Available data >>
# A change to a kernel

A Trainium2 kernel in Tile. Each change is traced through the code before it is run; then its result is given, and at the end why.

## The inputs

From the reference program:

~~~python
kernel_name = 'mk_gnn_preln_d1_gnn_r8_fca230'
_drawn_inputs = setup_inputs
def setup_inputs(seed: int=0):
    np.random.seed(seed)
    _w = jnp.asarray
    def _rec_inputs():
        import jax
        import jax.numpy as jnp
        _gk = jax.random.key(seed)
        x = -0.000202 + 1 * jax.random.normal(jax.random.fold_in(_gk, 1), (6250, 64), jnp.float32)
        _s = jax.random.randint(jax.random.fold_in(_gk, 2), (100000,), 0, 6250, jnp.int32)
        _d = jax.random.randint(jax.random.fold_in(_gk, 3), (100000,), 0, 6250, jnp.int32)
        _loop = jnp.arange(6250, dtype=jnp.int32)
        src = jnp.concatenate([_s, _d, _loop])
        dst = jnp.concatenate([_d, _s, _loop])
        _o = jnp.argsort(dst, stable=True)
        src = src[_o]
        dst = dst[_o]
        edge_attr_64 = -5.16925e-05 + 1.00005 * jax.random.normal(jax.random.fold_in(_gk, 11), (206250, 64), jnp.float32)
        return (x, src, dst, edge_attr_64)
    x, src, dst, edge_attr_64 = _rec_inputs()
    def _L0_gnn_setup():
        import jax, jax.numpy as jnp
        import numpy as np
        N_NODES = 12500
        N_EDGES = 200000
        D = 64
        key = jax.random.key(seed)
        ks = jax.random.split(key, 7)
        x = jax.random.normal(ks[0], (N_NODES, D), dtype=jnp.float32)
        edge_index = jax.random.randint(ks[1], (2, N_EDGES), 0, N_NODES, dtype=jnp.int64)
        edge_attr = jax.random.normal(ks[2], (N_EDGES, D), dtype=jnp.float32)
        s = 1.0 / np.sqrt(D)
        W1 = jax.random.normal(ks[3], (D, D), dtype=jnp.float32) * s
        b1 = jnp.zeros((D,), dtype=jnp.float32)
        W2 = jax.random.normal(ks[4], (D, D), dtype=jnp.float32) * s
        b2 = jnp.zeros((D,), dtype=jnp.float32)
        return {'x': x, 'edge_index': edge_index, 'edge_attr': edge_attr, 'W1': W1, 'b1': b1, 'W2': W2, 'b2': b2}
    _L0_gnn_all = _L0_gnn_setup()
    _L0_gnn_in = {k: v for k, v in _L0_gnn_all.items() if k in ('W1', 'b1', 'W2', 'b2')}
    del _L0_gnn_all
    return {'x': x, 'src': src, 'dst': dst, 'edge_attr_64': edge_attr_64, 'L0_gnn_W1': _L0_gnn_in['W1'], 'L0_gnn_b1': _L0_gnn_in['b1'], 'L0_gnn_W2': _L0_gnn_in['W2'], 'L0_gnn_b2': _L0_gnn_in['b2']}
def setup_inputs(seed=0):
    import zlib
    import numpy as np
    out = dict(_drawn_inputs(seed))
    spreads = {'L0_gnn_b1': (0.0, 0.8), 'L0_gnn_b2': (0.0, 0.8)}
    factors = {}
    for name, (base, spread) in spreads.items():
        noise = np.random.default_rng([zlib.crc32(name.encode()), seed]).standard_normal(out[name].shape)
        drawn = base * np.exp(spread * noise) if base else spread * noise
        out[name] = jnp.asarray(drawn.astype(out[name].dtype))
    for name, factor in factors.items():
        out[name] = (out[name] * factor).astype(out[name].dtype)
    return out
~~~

Try it >>
Among the lines of the data, identify those with the word "spreads". Copy each of them.

Task solution >>
    spreads = {'L0_gnn_b1': (0.0, 0.8), 'L0_gnn_b2': (0.0, 0.8)}
    for name, (base, spread) in spreads.items():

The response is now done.